Collection entries
*-*-*
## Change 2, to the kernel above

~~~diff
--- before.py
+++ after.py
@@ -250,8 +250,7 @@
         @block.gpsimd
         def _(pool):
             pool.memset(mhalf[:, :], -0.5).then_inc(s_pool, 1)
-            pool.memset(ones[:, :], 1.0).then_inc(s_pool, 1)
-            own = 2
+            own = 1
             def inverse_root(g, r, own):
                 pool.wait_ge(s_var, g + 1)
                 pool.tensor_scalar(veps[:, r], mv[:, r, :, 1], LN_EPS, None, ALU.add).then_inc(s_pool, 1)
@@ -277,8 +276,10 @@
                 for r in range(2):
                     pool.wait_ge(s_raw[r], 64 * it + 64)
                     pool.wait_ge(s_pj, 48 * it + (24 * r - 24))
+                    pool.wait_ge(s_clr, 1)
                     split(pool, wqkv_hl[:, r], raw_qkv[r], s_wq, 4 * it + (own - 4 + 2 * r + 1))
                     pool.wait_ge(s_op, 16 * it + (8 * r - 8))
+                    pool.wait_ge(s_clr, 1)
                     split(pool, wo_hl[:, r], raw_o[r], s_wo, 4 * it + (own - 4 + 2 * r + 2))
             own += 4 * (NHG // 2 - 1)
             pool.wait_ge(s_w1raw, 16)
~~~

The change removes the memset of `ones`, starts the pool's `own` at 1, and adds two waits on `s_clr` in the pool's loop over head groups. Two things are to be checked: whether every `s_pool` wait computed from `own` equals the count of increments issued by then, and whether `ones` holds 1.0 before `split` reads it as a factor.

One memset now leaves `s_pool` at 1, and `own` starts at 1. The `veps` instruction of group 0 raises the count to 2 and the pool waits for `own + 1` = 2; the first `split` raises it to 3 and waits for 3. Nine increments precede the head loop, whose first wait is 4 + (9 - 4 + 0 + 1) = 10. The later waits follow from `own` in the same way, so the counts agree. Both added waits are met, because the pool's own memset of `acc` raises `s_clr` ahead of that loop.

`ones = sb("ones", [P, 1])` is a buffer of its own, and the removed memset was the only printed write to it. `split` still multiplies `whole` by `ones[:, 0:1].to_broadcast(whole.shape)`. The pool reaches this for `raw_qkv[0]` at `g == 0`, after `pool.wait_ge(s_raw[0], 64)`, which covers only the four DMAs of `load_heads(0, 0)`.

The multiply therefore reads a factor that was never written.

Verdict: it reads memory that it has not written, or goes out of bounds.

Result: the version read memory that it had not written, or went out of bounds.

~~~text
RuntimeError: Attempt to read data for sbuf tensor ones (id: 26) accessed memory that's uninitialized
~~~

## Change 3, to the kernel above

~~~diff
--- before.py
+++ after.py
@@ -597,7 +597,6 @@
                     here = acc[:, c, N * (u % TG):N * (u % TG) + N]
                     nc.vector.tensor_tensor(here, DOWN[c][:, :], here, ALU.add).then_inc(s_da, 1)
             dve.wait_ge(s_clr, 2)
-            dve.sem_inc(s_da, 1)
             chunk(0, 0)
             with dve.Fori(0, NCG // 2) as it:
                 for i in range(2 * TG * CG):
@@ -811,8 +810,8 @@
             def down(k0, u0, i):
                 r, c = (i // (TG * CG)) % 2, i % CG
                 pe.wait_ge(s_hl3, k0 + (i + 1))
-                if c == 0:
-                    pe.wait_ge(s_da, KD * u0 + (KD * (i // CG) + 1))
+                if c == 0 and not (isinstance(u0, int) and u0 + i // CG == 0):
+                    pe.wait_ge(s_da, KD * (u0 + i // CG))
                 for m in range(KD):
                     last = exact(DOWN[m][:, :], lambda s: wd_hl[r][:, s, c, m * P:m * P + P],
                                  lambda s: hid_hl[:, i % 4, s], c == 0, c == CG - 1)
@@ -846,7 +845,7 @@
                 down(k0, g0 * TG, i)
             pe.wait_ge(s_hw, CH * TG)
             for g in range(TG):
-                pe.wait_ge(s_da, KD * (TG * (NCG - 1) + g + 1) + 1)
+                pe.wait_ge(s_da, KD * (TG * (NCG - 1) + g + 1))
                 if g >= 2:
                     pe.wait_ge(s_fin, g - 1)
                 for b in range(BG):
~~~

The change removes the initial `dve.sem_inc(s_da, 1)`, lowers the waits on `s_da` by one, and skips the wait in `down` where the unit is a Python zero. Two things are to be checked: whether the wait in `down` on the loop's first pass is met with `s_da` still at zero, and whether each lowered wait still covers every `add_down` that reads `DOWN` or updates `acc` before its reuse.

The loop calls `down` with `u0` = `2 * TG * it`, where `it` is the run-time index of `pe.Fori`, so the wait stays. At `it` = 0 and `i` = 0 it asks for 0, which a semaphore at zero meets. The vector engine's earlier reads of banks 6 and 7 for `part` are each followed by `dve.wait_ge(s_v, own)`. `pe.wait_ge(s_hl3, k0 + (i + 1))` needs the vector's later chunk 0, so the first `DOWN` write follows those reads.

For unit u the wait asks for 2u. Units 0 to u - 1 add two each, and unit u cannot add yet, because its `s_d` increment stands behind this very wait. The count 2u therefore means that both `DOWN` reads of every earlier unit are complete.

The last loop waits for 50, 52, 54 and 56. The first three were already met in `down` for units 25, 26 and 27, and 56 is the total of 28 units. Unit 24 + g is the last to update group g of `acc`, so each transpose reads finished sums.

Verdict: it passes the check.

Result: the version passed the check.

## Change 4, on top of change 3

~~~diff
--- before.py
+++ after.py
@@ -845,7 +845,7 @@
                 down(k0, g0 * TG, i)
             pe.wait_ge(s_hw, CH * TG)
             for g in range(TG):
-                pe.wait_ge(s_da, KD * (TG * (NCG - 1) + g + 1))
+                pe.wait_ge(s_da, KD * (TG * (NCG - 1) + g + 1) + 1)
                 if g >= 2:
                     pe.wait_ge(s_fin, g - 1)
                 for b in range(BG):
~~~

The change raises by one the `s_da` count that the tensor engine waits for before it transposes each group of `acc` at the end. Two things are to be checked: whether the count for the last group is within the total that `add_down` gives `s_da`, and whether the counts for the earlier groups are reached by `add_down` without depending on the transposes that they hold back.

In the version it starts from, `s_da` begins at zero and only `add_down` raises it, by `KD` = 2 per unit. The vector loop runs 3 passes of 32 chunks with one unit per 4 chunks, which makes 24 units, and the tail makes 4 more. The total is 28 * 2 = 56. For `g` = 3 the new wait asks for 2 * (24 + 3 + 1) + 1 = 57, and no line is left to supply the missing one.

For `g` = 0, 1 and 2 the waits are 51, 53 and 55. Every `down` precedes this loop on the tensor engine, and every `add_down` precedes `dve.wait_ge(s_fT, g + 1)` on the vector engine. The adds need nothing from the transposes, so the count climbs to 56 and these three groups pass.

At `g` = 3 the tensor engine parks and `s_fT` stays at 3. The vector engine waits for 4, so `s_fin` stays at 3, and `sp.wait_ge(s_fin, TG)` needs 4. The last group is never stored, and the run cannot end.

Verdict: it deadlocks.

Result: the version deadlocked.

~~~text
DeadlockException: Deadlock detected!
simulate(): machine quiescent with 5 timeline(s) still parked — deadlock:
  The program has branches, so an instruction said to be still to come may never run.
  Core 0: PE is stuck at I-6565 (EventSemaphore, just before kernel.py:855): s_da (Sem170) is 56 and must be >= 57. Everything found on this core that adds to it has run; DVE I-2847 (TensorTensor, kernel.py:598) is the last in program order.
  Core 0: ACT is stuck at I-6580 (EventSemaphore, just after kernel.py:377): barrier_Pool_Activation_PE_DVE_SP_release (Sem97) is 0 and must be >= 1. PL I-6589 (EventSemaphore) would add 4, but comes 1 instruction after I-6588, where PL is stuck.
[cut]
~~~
*-*-*
Please restate every line of the records exactly.

■ **Task response**:
## Change 2, to the kernel above

~~~diff
--- before.py
+++ after.py
@@ -250,8 +250,7 @@
         @block.gpsimd
         def _(pool):
             pool.memset(mhalf[:, :], -0.5).then_inc(s_pool, 1)
-            pool.memset(ones[:, :], 1.0).then_inc(s_pool, 1)
-            own = 2
+            own = 1
             def inverse_root(g, r, own):
                 pool.wait_ge(s_var, g + 1)
                 pool.tensor_scalar(veps[:, r], mv[:, r, :, 1], LN_EPS, None, ALU.add).then_inc(s_pool, 1)
@@ -277,8 +276,10 @@
                 for r in range(2):
                     pool.wait_ge(s_raw[r], 64 * it + 64)
                     pool.wait_ge(s_pj, 48 * it + (24 * r - 24))
+                    pool.wait_ge(s_clr, 1)
                     split(pool, wqkv_hl[:, r], raw_qkv[r], s_wq, 4 * it + (own - 4 + 2 * r + 1))
                     pool.wait_ge(s_op, 16 * it + (8 * r - 8))
+                    pool.wait_ge(s_clr, 1)
                     split(pool, wo_hl[:, r], raw_o[r], s_wo, 4 * it + (own - 4 + 2 * r + 2))
             own += 4 * (NHG // 2 - 1)
             pool.wait_ge(s_w1raw, 16)
~~~

The change removes the memset of `ones`, starts the pool's `own` at 1, and adds two waits on `s_clr` in the pool's loop over head groups. Two things are to be checked: whether every `s_pool` wait computed from `own` equals the count of increments issued by then, and whether `ones` holds 1.0 before `split` reads it as a factor.

One memset now leaves `s_pool` at 1, and `own` starts at 1. The `veps` instruction of group 0 raises the count to 2 and the pool waits for `own + 1` = 2; the first `split` raises it to 3 and waits for 3. Nine increments precede the head loop, whose first wait is 4 + (9 - 4 + 0 + 1) = 10. The later waits follow from `own` in the same way, so the counts agree. Both added waits are met, because the pool's own memset of `acc` raises `s_clr` ahead of that loop.

`ones = sb("ones", [P, 1])` is a buffer of its own, and the removed memset was the only printed write to it. `split` still multiplies `whole` by `ones[:, 0:1].to_broadcast(whole.shape)`. The pool reaches this for `raw_qkv[0]` at `g == 0`, after `pool.wait_ge(s_raw[0], 64)`, which covers only the four DMAs of `load_heads(0, 0)`.

The multiply therefore reads a factor that was never written.

Verdict: it reads memory that it has not written, or goes out of bounds.

Result: the version read memory that it had not written, or went out of bounds.

~~~text
RuntimeError: Attempt to read data for sbuf tensor ones (id: 26) accessed memory that's uninitialized
~~~

## Change 3, to the kernel above

~~~diff
--- before.py
+++ after.py
@@ -597,7 +597,6 @@
                     here = acc[:, c, N * (u % TG):N * (u % TG) + N]
                     nc.vector.tensor_tensor(here, DOWN[c][:, :], here, ALU.add).then_inc(s_da, 1)
             dve.wait_ge(s_clr, 2)
-            dve.sem_inc(s_da, 1)
             chunk(0, 0)
             with dve.Fori(0, NCG // 2) as it:
                 for i in range(2 * TG * CG):
@@ -811,8 +810,8 @@
             def down(k0, u0, i):
                 r, c = (i // (TG * CG)) % 2, i % CG
                 pe.wait_ge(s_hl3, k0 + (i + 1))
-                if c == 0:
-                    pe.wait_ge(s_da, KD * u0 + (KD * (i // CG) + 1))
+                if c == 0 and not (isinstance(u0, int) and u0 + i // CG == 0):
+                    pe.wait_ge(s_da, KD * (u0 + i // CG))
                 for m in range(KD):
                     last = exact(DOWN[m][:, :], lambda s: wd_hl[r][:, s, c, m * P:m * P + P],
                                  lambda s: hid_hl[:, i % 4, s], c == 0, c == CG - 1)
@@ -846,7 +845,7 @@
                 down(k0, g0 * TG, i)
             pe.wait_ge(s_hw, CH * TG)
             for g in range(TG):
-                pe.wait_ge(s_da, KD * (TG * (NCG - 1) + g + 1) + 1)
+                pe.wait_ge(s_da, KD * (TG * (NCG - 1) + g + 1))
                 if g >= 2:
                     pe.wait_ge(s_fin, g - 1)
                 for b in range(BG):
~~~

The change removes the initial `dve.sem_inc(s_da, 1)`, lowers the waits on `s_da` by one, and skips the wait in `down` where the unit is a Python zero. Two things are to be checked: whether the wait in `down` on the loop's first pass is met with `s_da` still at zero, and whether each lowered wait still covers every `add_down` that reads `DOWN` or updates `acc` before its reuse.

The loop calls `down` with `u0` = `2 * TG * it`, where `it` is the run-time index of `pe.Fori`, so the wait stays. At `it` = 0 and `i` = 0 it asks for 0, which a semaphore at zero meets. The vector engine's earlier reads of banks 6 and 7 for `part` are each followed by `dve.wait_ge(s_v, own)`. `pe.wait_ge(s_hl3, k0 + (i + 1))` needs the vector's later chunk 0, so the first `DOWN` write follows those reads.

For unit u the wait asks for 2u. Units 0 to u - 1 add two each, and unit u cannot add yet, because its `s_d` increment stands behind this very wait. The count 2u therefore means that both `DOWN` reads of every earlier unit are complete.

The last loop waits for 50, 52, 54 and 56. The first three were already met in `down` for units 25, 26 and 27, and 56 is the total of 28 units. Unit 24 + g is the last to update group g of `acc`, so each transpose reads finished sums.

Verdict: it passes the check.

Result: the version passed the check.

## Change 4, on top of change 3

~~~diff
--- before.py
+++ after.py
@@ -845,7 +845,7 @@
                 down(k0, g0 * TG, i)
             pe.wait_ge(s_hw, CH * TG)
             for g in range(TG):
-                pe.wait_ge(s_da, KD * (TG * (NCG - 1) + g + 1))
+                pe.wait_ge(s_da, KD * (TG * (NCG - 1) + g + 1) + 1)
                 if g >= 2:
                     pe.wait_ge(s_fin, g - 1)
                 for b in range(BG):
~~~

The change raises by one the `s_da` count that the tensor engine waits for before it transposes each group of `acc` at the end. Two things are to be checked: whether the count for the last group is within the total that `add_down` gives `s_da`, and whether the counts for the earlier groups are reached by `add_down` without depending on the transposes that they hold back.

In the version it starts from, `s_da` begins at zero and only `add_down` raises it, by `KD` = 2 per unit. The vector loop runs 3 passes of 32 chunks with one unit per 4 chunks, which makes 24 units, and the tail makes 4 more. The total is 28 * 2 = 56. For `g` = 3 the new wait asks for 2 * (24 + 3 + 1) + 1 = 57, and no line is left to supply the missing one.

For `g` = 0, 1 and 2 the waits are 51, 53 and 55. Every `down` precedes this loop on the tensor engine, and every `add_down` precedes `dve.wait_ge(s_fT, g + 1)` on the vector engine. The adds need nothing from the transposes, so the count climbs to 56 and these three groups pass.

At `g` = 3 the tensor engine parks and `s_fT` stays at 3. The vector engine waits for 4, so `s_fin` stays at 3, and `sp.wait_ge(s_fin, TG)` needs 4. The last group is never stored, and the run cannot end.

Verdict: it deadlocks.

Result: the version deadlocked.

~~~text
DeadlockException: Deadlock detected!
simulate(): machine quiescent with 5 timeline(s) still parked — deadlock:
  The program has branches, so an instruction said to be still to come may never run.
  Core 0: PE is stuck at I-6565 (EventSemaphore, just before kernel.py:855): s_da (Sem170) is 56 and must be >= 57. Everything found on this core that adds to it has run; DVE I-2847 (TensorTensor, kernel.py:598) is the last in program order.
  Core 0: ACT is stuck at I-6580 (EventSemaphore, just after kernel.py:377): barrier_Pool_Activation_PE_DVE_SP_release (Sem97) is 0 and must be >= 1. PL I-6589 (EventSemaphore) would add 4, but comes 1 instruction after I-6588, where PL is stuck.
[cut]
~~~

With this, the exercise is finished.